The Coroner asked Mr. Murphy if he wished to say that Mr. Tumilty had been precluded from being present at the post-mortem examination.


Mr. Murphy said that he was s0 instructed, and that Mr. Tumilty had said that he could not expect any “appreciation” at the hands of  an English jury, and that he (Mr. Tumilty) had been informed that the jury had been tampered with.

The Coroner said that Mr. Tumilty ought to have been present in court. As an absentee he was wanting in respect both to the court and to himself (Mr. Tumilty).

If it was said that Mr Tumilty had been precluded from attending the post mortem, he (the coroner) would cause process to be served requiring Mr. Tumilty to be present and give an explanation of how it was that he did not appear at the post-mortem examination.


In regard to mention made by Mr. Murphy of Mr. Tumilty as “The American Doctor,” the coroner said that sensationalism ought not to be imported. It was of no importance whether Mr. Tumilty was American or not. It was of far more consequence to know whether was “doctor ” or not.

Mr. Murphy said that he had no sympathy with imposture.

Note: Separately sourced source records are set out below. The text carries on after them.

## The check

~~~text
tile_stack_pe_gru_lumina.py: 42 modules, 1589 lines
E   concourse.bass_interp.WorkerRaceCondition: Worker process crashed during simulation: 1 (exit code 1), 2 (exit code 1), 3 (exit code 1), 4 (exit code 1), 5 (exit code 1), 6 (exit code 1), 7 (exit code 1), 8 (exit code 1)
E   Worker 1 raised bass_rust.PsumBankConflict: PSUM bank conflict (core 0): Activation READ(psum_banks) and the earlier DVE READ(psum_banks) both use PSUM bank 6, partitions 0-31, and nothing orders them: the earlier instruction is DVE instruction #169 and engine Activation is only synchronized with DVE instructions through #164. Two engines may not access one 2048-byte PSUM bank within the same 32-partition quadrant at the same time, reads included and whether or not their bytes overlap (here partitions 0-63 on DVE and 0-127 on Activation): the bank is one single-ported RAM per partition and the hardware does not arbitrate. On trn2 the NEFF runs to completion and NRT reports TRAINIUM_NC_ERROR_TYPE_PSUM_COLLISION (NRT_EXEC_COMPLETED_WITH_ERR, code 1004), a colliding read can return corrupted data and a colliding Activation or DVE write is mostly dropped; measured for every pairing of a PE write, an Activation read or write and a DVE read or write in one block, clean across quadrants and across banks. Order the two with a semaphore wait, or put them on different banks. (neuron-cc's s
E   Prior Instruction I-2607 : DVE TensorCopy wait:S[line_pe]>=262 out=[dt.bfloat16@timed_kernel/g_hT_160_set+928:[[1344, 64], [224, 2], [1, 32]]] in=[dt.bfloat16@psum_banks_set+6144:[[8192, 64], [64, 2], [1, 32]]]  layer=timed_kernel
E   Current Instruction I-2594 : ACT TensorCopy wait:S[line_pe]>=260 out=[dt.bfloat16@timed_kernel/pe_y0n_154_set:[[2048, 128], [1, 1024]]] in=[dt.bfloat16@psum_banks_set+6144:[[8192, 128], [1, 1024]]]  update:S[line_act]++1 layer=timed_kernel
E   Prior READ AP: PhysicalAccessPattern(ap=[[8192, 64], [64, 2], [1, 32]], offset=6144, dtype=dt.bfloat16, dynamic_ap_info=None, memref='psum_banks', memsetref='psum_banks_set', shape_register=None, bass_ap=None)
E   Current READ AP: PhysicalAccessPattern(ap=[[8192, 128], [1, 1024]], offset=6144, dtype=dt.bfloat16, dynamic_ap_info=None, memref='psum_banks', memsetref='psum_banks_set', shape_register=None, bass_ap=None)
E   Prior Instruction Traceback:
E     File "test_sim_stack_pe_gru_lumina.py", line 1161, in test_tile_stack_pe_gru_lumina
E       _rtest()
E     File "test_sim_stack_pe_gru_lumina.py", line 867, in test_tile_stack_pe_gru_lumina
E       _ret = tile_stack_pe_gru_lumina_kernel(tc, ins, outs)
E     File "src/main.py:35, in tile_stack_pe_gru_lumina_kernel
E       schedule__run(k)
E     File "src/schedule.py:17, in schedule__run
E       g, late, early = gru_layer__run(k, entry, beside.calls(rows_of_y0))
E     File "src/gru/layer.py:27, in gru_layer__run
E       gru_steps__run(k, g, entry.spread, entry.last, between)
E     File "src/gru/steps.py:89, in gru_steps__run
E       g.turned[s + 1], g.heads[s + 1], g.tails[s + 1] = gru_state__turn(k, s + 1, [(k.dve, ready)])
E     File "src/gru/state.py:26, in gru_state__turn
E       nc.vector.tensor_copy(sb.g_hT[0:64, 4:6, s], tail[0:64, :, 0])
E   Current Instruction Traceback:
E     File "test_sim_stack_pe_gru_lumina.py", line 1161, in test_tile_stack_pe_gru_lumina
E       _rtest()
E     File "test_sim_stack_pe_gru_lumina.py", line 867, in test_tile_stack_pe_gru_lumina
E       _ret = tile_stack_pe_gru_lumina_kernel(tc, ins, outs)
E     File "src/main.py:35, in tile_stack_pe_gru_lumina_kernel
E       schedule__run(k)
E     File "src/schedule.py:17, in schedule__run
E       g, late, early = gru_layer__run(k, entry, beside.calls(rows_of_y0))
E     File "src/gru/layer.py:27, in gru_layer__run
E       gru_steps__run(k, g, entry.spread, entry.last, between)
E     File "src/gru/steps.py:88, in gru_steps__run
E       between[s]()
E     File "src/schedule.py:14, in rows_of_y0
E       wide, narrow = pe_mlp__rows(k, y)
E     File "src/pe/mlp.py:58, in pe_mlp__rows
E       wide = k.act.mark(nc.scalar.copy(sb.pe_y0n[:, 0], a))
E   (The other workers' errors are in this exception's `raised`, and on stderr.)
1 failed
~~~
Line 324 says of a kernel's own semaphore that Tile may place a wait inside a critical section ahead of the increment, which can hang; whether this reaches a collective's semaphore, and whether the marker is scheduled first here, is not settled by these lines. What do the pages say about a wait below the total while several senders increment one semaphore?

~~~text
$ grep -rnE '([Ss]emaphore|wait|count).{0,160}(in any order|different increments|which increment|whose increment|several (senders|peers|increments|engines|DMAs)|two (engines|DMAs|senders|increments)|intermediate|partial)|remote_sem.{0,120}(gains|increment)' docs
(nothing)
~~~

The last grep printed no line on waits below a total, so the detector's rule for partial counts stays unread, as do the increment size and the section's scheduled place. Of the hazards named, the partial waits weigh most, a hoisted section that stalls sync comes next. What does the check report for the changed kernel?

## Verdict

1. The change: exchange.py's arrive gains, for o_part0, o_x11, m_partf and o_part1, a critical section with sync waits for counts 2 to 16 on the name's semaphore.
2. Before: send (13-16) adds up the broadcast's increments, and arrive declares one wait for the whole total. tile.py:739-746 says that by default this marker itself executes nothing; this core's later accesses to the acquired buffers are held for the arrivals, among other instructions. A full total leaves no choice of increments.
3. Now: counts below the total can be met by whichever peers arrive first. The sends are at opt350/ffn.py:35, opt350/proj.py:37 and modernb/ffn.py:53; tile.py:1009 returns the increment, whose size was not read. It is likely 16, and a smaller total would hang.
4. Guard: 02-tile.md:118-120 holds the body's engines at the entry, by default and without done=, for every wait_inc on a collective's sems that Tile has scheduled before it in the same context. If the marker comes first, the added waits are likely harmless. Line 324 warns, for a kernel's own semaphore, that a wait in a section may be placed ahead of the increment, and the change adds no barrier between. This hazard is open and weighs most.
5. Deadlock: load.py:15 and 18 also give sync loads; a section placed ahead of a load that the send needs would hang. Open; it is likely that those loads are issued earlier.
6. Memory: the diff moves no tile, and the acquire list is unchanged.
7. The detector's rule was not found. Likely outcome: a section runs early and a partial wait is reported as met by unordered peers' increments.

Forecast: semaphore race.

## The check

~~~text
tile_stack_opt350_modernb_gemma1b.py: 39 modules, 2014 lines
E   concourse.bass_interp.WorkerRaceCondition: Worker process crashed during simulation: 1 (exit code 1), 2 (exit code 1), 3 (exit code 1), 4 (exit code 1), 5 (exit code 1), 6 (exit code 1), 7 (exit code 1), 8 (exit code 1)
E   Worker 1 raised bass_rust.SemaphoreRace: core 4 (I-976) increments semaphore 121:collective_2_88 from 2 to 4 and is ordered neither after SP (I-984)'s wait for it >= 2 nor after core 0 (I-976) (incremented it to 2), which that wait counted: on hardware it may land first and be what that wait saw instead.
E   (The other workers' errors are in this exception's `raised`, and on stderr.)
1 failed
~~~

He cross-examined Dr. Bligh to certain statements which the latter had made on a former occasion relative to a conversation with Mr. Tumilty, in which the latter was said to have stated that “he sold drugs but knew nothing about disease.”

Dr. Bligh upheld his statement on those points.


Dr. J. Campbell Brown, public analyst, said that he had made an analysis of the stomach and contents.

The stomach was healthy, and there was no definite indication of a drug in it. If he had not heard of a drug being taken, he would not have stated it; but, looking as he did on all the statements made, the indications pointed to an opiate, but did not conclusively establish its presence.


After a comprehensive summing up by the coroner, the jury retired for about a quarter of hour.

On returning into court, the foreman of the jury delivered a verdict to the following effect:- Death was the result of natural causes, but whether it was accelerated by unskilful treatment or not was left an open question.

The jury strongly censured the conduct of Mr. Tumilty in administering medicine, he being in total ignorance of the condition of his patient.”